Back in January, on the xproc-dev
mailing list, Andy Carver asked
about “grabbing web pages”. In
principle, this is easy. XProc 3.1, like the web itself, supports an extensible
set of document types identified by content type. All XProc implementations
support XML, HTML, JSON, text, and binary types. Implementors may support
additional content types; XML Calabash supports YAML and a variety of RDF
content types, for example.
This means that an XProc pipeline can load those documents in a completely straightforward way. Consider this pipeline:
<p:declare-step xmlns:p="http://www.w3.org/ns/xproc" name="main" version="3.1"> <p:output port="result"/> <p:option name="uri"/> <p:load href="{$uri}"/> </p:declare-step>
This pipeline simply loads a document and serializes it. For example:
$ bin/xmlcalabash.sh pipelines/document.xpl uri=https://testdata.xmlcalabash.com/index.xml
Returns the XML document:
<?xml version="1.0" encoding="UTF-8"?><html xmlns="http://www.w3.org/1999/xhtml"> <head> <meta charset="utf-8"/> … </body> </html>
And:
$ bin/xmlcalabash.sh pipelines/document.xpl uri=https://testdata.xmlcalabash.com/index.html
Returns an HTML document:
<!DOCTYPE HTML> <html xmlns="http://www.w3.org/1999/xhtml"> <head> <meta http-equiv="Content-Type" content="text/html; charset=UTF-8"> … </body> </html>
The document served on https://testdata.xmlcalabash.com/index.html
begins like this:
<!DOCTYPE html> <html xmlns="http://www.w3.org/1999/xhtml"> <head> <meta charset="utf-8"> <title>Index</title> <link rel="stylesheet" href="style.css"> </head> …

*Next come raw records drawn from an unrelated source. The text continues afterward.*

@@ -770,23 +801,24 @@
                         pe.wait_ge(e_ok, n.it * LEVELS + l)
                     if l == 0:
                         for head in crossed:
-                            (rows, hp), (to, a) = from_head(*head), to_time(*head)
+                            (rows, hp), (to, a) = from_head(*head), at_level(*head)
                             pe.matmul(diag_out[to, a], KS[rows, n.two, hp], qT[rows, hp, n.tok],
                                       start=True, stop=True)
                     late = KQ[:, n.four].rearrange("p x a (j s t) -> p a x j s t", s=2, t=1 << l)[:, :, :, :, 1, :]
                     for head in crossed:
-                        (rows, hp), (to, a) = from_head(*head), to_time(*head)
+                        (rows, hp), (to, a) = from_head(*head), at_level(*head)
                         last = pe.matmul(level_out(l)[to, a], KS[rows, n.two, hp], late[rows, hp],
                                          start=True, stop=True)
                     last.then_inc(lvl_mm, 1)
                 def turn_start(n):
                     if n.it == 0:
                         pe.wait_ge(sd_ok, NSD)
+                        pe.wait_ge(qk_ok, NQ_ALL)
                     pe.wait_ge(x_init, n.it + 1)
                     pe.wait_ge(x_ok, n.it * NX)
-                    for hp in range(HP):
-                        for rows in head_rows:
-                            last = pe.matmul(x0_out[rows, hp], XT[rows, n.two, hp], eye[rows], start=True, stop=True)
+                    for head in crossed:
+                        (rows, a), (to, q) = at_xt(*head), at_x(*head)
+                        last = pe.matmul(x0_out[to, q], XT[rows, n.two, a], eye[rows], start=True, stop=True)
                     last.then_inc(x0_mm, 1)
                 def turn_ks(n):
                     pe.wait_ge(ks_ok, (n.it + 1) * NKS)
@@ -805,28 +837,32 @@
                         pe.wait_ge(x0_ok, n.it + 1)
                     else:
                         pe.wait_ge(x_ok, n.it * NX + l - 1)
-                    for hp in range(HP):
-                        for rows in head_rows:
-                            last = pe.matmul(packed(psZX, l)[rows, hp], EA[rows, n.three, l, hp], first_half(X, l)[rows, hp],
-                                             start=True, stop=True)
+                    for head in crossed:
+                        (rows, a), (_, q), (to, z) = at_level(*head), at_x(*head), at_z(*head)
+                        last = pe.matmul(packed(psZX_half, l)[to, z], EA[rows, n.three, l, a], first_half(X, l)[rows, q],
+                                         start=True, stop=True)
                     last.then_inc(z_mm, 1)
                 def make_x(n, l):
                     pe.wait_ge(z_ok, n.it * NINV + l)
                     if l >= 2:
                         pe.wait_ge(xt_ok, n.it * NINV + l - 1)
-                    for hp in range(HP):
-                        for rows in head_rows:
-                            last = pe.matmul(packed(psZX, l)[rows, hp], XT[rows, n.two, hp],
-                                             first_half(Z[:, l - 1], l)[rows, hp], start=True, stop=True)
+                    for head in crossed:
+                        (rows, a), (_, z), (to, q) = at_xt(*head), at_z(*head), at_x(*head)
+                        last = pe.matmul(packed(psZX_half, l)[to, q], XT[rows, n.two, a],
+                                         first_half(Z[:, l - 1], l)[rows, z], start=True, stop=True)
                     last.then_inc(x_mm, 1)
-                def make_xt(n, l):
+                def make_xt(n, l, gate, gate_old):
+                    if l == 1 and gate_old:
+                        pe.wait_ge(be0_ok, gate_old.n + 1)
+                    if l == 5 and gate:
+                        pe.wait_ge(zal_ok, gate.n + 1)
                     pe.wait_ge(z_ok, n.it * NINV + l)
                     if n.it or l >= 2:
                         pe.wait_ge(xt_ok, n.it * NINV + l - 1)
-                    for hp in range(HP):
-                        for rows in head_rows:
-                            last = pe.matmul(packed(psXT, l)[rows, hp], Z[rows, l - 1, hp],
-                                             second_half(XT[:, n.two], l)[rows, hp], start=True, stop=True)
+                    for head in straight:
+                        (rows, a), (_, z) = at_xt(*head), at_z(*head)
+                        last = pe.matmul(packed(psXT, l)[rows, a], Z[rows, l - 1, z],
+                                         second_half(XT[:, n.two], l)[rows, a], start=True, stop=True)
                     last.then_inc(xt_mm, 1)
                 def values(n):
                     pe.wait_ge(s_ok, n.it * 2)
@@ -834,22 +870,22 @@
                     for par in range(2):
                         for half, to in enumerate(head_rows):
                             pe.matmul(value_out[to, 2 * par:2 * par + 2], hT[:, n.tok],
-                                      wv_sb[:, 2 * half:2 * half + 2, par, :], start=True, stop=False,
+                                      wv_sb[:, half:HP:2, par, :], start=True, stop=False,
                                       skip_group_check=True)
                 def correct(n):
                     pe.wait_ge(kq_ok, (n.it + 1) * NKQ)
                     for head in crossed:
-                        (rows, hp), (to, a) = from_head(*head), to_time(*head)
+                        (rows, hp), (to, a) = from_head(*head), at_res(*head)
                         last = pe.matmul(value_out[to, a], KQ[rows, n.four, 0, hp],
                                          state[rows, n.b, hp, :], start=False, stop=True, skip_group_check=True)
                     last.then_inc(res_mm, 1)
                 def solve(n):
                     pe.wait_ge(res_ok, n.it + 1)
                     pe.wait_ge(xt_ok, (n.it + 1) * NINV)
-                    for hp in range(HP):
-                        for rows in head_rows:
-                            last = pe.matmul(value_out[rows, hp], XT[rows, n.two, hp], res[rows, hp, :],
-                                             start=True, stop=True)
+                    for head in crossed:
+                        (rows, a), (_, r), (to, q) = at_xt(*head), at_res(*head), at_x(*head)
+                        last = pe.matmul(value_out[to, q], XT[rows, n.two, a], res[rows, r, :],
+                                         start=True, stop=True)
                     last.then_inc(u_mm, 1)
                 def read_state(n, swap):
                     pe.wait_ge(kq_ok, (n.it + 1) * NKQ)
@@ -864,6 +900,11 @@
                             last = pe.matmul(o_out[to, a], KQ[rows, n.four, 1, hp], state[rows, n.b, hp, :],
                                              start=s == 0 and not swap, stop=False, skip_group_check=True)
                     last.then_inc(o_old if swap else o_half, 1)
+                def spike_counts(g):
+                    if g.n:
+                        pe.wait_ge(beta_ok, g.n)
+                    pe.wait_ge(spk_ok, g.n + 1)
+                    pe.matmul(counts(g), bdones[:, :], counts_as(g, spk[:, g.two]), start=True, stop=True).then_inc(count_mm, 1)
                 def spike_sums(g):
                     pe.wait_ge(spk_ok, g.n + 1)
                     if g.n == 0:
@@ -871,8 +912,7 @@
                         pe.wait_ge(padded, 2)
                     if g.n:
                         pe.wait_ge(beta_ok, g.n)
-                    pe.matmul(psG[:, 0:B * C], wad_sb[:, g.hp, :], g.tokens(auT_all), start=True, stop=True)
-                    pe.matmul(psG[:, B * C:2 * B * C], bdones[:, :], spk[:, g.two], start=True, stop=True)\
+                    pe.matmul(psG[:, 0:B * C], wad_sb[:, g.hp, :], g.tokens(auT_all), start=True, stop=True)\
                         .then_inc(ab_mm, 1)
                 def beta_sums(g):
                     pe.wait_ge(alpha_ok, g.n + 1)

XProc has no trouble loading this “non-XML” document because it is served with an HTML content type. So far, everything is looking pretty good for surfing the web with XProc.
But Andy had run up against a real problem, one best illustrated by an example. Consider the web page shown in Figure 1, “A table of cities”.
Figure 1. A table of cities
This looks like a perfectly straightforward HTML page. But if we point our document pipeline at it, we get something (that might be) quite unexpected:
<!DOCTYPE HTML> <html xmlns="http://www.w3.org/1999/xhtml"> <head> <meta http-equiv="Content-Type" content="text/html; charset=UTF-8"> <title>Some cities in the UK</title> <script defer src="cities.js"></script> <link href="../style.css" rel="stylesheet"> <link href="cities.css" rel="stylesheet"> </head> <body> <p>[<a href="/">Home</a>]</p> <h1>Some cities in the UK</h1> <table></table> <p>Load <button id="more">More</button></p> </body> </html>
Right where we expected the table, we get a table
.
A completely empty table.
The culprit here is the script
tag on line 7 that loads
cities.js
. When the p:load
step accesses pages on the web,
it does so in much the same way that curl does: it
opens a connection to the page, pulls down the data sent by the web server, and
hands that back to the processor.
Your browser does the same thing, but it also does a lot more. It downloads all of the linked resources: images, stylesheets, scripts, etc. Then it constructs a styled presentation of the page that includes the images. If scripts were downloaded, those are executed and the page is updated accordingly. Scripting allows a page to be interactive: clicking, selecting, scrolling, the browser supports a huge range of events all of which can cause more script execution and more updates to the page.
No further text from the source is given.